This question might be expressed in a slightly more philosophical way. Does Trump represent a merely quantitative change in the radicalism of the Republican Party; or has incremental quantitative change now tipped over into a qualitative shift? That is, can you have, as it were, ‘creeping fascism’?

If we get this wrong, we are doomed. This is a life-and-death question for the labour movement and the left. If Trump and his kind are fascists, we face an immediate, all-out battle to defend the unions, the left parties, the minorities, women’s rights, and our civil liberties and democratic freedoms.

I am convinced that this is the case. I therefore regard the arguments of the ‘Lexit’ Left – that the far right is not fascist, that we are on the brink of a working-class upsurge, and that the breakup of the EU is to be welcomed – as a betrayal of the interests of the international working-class movement on a scale comparable with that of ‘Third Period’ Stalinism in the early 1930s.

I am aware that these are very harsh words. They are directed at a good many whom I consider friends and comrades; they are directed at a good many beside with whom I fought the Nazis, raised money for the miners, refused to pay the poll tax, and marched against the war. But the issue at stake is far too serious for nostalgia and personal sentiment.

To Remain or not to Remain

Many of us struggled to decide how to vote in the EU Referendum. Many of us remained conflicted and uncertain to the end. But it is now clear that the Lexit argument was all but inaudible, that it was the UKIP/Tory argument that dominated the Leave campaign, that the vast majority of Leave voters were influenced by a combination of vacuous ‘take back control’ rhetoric and anti-immigrant racism, and that the Brexit win was a clear-cut victory for the Far Right.

It matters not a jot that the EU is a bankers’ and bosses’ club, a neoliberal ‘international’, a vast machine hard-wired for austerity and privatisation that is hoovering wealth from the workers, the poor, and public services to further enrich the 1% and the corporations. It matters not because the Brexit vote was won on the back of a racist and xenophobic campaign led by right-wing millionaires.
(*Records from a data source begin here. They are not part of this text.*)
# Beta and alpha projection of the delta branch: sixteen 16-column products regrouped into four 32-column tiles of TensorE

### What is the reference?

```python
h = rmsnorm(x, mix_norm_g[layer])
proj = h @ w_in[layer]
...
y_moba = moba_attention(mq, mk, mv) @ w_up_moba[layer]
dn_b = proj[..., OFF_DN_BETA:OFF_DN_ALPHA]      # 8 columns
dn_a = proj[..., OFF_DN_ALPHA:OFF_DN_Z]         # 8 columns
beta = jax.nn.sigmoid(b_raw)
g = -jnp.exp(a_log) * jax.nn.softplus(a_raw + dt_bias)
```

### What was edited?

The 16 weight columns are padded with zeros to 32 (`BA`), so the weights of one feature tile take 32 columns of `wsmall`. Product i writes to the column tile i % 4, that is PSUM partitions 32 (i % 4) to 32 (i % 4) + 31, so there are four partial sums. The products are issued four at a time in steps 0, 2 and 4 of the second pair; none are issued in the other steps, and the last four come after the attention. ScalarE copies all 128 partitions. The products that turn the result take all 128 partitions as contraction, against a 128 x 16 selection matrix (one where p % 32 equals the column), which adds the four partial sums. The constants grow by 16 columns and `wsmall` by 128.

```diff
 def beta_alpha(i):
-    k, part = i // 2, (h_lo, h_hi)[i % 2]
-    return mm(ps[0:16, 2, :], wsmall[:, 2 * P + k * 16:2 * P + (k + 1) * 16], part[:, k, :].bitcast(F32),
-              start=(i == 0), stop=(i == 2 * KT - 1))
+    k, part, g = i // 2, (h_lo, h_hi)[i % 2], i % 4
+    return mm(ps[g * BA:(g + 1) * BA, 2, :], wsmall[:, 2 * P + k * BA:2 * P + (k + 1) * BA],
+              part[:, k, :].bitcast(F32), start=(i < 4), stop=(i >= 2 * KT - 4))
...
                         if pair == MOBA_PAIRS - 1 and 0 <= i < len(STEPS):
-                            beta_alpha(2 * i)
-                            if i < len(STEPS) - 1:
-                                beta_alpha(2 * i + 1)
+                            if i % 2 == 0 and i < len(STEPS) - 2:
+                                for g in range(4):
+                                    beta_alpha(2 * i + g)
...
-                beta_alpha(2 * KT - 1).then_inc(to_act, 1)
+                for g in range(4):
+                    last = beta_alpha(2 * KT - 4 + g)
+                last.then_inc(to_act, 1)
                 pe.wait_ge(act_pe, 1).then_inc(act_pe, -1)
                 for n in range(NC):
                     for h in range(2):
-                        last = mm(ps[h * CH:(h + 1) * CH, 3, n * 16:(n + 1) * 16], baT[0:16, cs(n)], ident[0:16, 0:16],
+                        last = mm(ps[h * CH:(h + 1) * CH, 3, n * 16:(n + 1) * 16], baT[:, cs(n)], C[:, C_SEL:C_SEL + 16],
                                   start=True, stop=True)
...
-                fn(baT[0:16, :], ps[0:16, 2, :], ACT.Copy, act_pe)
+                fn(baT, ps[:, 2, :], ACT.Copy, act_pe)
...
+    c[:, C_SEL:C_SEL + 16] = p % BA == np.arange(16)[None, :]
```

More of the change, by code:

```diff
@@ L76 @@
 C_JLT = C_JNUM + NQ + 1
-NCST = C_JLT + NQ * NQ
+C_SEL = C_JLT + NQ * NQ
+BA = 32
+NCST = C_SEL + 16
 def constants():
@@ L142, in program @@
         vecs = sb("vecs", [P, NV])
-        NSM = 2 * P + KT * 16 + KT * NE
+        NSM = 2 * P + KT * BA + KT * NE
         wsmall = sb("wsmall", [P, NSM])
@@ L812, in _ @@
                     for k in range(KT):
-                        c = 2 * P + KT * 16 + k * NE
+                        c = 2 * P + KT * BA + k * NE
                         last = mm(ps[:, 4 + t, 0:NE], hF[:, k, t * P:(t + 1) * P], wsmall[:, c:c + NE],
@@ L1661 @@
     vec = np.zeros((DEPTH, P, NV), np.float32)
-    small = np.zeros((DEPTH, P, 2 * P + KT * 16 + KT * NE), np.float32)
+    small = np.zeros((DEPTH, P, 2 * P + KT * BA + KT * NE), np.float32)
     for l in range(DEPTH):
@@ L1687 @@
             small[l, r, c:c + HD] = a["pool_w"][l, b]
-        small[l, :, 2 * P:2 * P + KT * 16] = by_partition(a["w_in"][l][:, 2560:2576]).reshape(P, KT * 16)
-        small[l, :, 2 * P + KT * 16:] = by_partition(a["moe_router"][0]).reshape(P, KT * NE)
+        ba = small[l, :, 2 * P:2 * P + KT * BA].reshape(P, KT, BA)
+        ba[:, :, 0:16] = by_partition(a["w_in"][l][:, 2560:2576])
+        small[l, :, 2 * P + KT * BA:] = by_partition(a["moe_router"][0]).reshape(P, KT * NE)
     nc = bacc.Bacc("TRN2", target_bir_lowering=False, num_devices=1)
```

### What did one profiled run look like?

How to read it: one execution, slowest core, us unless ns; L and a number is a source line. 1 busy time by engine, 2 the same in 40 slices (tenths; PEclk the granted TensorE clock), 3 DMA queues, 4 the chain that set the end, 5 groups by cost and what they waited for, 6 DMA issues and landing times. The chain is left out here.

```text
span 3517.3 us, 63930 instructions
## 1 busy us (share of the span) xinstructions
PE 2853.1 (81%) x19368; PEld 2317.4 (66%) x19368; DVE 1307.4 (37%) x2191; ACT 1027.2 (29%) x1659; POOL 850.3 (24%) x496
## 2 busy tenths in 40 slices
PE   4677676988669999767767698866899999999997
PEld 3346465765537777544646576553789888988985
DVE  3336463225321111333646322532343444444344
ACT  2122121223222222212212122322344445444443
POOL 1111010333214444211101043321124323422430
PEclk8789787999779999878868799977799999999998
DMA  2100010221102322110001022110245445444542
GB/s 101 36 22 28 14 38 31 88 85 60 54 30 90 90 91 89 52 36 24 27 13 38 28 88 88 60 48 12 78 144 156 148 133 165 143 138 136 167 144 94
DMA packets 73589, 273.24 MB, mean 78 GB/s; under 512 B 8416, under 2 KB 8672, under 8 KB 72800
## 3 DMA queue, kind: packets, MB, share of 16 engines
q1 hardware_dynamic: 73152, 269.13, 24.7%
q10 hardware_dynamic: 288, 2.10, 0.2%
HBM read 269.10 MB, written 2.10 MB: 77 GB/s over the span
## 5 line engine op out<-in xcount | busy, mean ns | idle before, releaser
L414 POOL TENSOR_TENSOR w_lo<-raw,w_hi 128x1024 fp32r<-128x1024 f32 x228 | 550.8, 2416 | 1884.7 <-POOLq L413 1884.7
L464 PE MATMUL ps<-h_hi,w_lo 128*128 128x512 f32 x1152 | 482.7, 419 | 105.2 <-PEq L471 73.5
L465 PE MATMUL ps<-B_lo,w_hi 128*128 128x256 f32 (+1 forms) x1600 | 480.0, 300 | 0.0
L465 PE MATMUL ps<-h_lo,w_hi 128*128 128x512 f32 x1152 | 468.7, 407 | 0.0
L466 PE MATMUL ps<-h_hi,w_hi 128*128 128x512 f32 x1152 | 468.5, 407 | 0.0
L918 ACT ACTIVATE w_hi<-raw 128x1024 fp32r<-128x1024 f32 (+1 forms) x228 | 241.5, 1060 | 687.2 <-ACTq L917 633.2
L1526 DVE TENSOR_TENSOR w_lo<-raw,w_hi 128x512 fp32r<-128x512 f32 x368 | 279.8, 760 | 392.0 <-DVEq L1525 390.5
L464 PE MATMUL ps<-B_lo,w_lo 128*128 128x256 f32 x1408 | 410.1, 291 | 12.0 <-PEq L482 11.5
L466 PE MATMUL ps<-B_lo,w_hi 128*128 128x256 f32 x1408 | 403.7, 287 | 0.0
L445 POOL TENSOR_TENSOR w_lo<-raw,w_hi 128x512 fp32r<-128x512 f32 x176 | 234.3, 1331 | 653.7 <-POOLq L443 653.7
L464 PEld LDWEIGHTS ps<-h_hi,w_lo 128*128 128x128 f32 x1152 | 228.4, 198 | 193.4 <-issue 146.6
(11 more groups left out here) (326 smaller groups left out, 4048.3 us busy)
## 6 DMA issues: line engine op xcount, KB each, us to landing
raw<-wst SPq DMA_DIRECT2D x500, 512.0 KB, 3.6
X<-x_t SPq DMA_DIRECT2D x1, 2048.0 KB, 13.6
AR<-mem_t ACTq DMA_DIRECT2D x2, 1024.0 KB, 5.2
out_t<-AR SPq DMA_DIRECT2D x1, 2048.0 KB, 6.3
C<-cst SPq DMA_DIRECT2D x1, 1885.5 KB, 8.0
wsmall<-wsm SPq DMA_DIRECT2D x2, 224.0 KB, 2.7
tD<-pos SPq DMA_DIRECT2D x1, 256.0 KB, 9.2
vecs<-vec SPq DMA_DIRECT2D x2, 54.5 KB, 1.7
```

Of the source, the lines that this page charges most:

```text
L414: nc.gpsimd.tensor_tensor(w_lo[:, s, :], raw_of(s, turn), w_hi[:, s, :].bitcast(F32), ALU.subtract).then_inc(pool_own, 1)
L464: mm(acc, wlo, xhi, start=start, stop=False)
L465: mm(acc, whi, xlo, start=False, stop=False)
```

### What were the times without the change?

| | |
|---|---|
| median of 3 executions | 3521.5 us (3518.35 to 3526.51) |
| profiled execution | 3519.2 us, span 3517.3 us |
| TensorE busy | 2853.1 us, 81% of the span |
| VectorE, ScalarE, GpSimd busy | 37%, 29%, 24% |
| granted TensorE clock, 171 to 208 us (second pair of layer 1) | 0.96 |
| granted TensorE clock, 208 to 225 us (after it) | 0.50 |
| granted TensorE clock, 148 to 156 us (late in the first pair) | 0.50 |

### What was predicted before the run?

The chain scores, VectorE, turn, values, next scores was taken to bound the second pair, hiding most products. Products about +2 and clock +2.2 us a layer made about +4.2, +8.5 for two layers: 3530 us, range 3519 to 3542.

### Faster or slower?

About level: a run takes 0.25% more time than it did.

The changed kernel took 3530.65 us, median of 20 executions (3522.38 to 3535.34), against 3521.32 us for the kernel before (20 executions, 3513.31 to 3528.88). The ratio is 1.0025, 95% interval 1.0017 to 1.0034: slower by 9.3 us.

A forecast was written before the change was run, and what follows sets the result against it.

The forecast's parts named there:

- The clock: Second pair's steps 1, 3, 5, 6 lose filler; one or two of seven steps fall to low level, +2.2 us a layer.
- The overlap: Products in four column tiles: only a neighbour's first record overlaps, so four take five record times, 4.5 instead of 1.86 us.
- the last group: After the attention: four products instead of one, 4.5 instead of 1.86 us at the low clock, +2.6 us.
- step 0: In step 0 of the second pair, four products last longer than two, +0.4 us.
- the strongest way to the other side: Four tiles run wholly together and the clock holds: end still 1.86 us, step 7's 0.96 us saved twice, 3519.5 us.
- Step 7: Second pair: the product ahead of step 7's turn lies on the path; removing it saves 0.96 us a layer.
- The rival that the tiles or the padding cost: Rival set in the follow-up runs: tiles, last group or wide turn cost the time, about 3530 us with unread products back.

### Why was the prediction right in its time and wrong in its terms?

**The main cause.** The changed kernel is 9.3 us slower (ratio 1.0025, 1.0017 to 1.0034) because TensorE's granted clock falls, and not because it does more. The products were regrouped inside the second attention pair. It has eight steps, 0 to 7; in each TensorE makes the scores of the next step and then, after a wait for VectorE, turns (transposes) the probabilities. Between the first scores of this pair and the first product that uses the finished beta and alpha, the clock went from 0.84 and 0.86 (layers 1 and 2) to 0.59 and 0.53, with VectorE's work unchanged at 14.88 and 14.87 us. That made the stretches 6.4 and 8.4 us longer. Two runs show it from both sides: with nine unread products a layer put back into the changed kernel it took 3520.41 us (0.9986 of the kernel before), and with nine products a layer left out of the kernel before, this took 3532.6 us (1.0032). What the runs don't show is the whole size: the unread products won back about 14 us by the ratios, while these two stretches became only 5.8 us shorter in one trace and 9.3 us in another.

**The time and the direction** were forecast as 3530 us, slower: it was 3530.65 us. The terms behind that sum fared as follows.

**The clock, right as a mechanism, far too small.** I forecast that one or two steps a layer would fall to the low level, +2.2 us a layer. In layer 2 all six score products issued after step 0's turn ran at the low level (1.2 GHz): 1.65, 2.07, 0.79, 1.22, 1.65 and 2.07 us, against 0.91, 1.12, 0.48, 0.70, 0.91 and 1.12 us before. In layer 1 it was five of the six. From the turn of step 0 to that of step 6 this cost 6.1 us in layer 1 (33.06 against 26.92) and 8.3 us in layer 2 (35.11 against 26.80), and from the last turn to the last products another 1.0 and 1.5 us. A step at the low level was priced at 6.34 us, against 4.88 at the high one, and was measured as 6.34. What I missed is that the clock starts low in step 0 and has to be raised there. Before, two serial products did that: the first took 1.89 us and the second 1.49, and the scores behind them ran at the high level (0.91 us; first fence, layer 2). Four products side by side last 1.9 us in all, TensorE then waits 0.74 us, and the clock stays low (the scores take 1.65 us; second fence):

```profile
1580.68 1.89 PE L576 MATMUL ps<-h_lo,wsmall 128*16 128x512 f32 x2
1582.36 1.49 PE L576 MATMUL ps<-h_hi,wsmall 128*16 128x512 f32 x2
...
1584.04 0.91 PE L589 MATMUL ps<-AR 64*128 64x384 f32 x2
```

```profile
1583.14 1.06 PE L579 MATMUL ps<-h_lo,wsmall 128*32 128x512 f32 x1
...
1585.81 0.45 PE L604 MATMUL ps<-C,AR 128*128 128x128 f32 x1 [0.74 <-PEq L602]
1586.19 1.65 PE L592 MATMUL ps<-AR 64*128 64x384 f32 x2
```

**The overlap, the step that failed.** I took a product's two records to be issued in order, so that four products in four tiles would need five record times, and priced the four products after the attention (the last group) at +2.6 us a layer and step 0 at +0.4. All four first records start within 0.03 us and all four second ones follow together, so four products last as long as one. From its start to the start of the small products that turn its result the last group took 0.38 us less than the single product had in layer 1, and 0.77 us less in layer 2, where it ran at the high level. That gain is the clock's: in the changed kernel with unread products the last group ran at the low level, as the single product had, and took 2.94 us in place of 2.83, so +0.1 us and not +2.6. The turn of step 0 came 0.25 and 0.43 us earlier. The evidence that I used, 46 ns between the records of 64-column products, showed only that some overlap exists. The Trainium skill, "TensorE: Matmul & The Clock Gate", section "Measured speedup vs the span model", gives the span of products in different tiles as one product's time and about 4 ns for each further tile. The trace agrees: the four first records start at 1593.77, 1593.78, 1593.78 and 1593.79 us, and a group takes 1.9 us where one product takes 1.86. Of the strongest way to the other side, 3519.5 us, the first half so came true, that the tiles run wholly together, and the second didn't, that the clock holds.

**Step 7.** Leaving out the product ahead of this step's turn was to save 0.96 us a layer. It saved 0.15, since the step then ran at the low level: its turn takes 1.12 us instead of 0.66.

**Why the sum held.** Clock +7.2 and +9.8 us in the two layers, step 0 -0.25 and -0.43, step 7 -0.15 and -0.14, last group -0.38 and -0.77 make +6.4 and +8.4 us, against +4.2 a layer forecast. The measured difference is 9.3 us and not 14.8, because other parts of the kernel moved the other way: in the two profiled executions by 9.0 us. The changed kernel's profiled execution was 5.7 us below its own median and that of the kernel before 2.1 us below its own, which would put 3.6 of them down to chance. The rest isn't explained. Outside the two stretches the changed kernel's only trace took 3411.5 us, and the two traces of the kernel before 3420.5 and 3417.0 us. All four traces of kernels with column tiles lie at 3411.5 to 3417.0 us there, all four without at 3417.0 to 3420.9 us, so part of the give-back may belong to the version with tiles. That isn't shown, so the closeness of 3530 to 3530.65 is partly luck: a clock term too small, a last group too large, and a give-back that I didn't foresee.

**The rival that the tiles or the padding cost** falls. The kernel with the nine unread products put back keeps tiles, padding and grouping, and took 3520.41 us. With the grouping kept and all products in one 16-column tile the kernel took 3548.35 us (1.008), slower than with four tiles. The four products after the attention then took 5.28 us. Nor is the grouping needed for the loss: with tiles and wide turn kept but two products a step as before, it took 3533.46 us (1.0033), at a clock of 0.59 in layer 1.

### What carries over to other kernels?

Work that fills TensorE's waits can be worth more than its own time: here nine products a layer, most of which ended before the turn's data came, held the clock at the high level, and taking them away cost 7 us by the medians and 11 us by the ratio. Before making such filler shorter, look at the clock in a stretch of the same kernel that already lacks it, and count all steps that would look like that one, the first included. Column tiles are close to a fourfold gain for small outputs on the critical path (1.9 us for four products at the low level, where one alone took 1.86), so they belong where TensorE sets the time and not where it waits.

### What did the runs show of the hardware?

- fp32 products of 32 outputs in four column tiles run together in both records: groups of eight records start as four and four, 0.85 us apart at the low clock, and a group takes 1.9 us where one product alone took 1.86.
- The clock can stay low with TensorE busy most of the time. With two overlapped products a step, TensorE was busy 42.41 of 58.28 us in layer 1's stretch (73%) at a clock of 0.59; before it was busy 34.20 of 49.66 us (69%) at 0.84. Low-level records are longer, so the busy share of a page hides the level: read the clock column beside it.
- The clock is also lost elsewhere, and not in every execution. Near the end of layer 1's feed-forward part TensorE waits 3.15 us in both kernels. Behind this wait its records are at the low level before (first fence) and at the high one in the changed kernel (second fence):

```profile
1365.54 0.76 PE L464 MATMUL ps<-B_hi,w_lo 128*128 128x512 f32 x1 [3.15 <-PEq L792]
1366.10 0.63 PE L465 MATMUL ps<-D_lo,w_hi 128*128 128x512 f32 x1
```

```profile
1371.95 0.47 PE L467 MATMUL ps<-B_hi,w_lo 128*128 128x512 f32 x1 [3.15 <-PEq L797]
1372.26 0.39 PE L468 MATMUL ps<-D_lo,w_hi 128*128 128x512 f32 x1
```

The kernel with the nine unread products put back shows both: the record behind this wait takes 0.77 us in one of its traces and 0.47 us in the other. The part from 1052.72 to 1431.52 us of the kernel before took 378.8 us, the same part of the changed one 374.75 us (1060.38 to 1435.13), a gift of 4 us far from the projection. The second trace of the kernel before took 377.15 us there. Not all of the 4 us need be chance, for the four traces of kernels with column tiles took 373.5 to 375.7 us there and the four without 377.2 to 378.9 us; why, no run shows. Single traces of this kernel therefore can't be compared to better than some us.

The Brexit vote was not a class vote for mass struggle and a radical alternative.

This is now clear. Serious Marxists are obliged to look reality in the face, to admit mistakes, and to adjust perspective and strategy accordingly. Brexit put wind in the sails of Trump. Now Trump puts wind in the sails of Marine Le Pen. This is an international mass movement of the Far Right. To continue arguing otherwise is ignorant and irresponsible.

The ‘Red Referendum’

An interesting parallel is the ‘red referendum’ of August 1931. This was a Nazi initiative (like Brexit was a Farage/Tory initiative). It was an attempt to overturn the discredited, right-wing, pro-austerity SPD (Social-Democratic) government of Prussia (for which read the EU). The KPD (Communists) put conditions on the SPD for supporting them.
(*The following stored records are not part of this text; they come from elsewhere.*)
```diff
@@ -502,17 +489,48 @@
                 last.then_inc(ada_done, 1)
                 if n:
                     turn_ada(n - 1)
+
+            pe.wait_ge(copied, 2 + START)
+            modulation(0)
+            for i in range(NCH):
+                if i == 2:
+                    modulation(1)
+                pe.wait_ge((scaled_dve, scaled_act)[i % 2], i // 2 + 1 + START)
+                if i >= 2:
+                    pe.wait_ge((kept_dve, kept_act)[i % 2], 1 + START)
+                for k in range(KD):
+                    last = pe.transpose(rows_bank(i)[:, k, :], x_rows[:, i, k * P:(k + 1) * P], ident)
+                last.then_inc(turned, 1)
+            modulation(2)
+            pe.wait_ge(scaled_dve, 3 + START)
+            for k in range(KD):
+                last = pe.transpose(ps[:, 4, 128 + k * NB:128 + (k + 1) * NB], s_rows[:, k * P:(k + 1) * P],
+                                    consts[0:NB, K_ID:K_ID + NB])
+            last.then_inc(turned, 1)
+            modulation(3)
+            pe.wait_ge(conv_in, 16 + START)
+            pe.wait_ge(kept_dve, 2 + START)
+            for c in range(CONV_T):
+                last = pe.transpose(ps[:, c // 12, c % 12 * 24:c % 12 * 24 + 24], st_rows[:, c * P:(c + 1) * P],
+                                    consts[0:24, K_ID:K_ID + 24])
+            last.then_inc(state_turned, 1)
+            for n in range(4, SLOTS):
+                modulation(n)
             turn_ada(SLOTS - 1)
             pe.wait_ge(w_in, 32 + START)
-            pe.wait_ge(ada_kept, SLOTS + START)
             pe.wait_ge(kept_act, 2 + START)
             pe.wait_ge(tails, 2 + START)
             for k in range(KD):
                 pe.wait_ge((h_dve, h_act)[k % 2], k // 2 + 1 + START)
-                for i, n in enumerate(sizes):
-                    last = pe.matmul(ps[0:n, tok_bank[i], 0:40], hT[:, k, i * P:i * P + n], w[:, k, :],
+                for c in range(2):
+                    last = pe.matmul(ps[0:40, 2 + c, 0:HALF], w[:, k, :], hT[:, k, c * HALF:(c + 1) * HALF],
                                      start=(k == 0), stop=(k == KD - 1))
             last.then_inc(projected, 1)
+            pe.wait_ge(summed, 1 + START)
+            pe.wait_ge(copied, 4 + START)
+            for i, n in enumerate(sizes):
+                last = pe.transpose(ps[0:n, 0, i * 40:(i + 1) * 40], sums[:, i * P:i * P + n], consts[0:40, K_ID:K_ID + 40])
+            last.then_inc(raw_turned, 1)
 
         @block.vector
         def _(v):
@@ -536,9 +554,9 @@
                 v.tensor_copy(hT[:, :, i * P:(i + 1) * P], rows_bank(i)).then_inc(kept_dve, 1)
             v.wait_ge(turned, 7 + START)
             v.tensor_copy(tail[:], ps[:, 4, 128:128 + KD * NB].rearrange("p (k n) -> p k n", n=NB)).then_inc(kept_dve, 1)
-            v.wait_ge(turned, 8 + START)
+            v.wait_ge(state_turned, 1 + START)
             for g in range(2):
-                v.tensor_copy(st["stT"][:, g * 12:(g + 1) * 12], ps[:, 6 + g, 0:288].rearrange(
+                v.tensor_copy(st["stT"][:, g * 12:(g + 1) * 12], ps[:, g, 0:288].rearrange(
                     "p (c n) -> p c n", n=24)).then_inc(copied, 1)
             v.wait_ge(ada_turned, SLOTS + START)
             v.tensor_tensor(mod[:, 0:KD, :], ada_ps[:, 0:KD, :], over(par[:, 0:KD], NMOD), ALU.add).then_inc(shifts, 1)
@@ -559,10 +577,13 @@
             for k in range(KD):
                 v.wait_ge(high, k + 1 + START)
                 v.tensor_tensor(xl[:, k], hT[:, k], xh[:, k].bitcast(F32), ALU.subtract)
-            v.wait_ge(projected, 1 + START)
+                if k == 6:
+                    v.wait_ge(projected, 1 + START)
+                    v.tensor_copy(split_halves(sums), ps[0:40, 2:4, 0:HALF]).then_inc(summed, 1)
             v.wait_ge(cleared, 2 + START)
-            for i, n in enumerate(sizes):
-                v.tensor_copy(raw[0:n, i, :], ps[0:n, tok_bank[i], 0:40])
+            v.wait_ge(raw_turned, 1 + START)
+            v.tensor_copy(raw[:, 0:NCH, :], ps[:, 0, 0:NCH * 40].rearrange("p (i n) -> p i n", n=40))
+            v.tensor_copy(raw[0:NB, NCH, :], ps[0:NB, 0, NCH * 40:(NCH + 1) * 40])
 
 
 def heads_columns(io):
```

When these were rejected, the KPD formed what was, in effect, an alliance with the Nazis to campaign against the SPD in the referendum campaign, proclaiming it to be a ‘red referendum’ (which is rather like proclaiming ‘Lexit’ and ‘People’s Brexit’ in the context of a right-wing attack on the EU).

The referendum was lost, but the Nazis raised their profile, gained popular support, and moved politics to the right. The KPD, on the other hand, had weakened itself and the labour movement by driving a wedge between the Communists and the SPD-supporting workers (just as Lexit has divided the far-left sects from the mass of progressive workers).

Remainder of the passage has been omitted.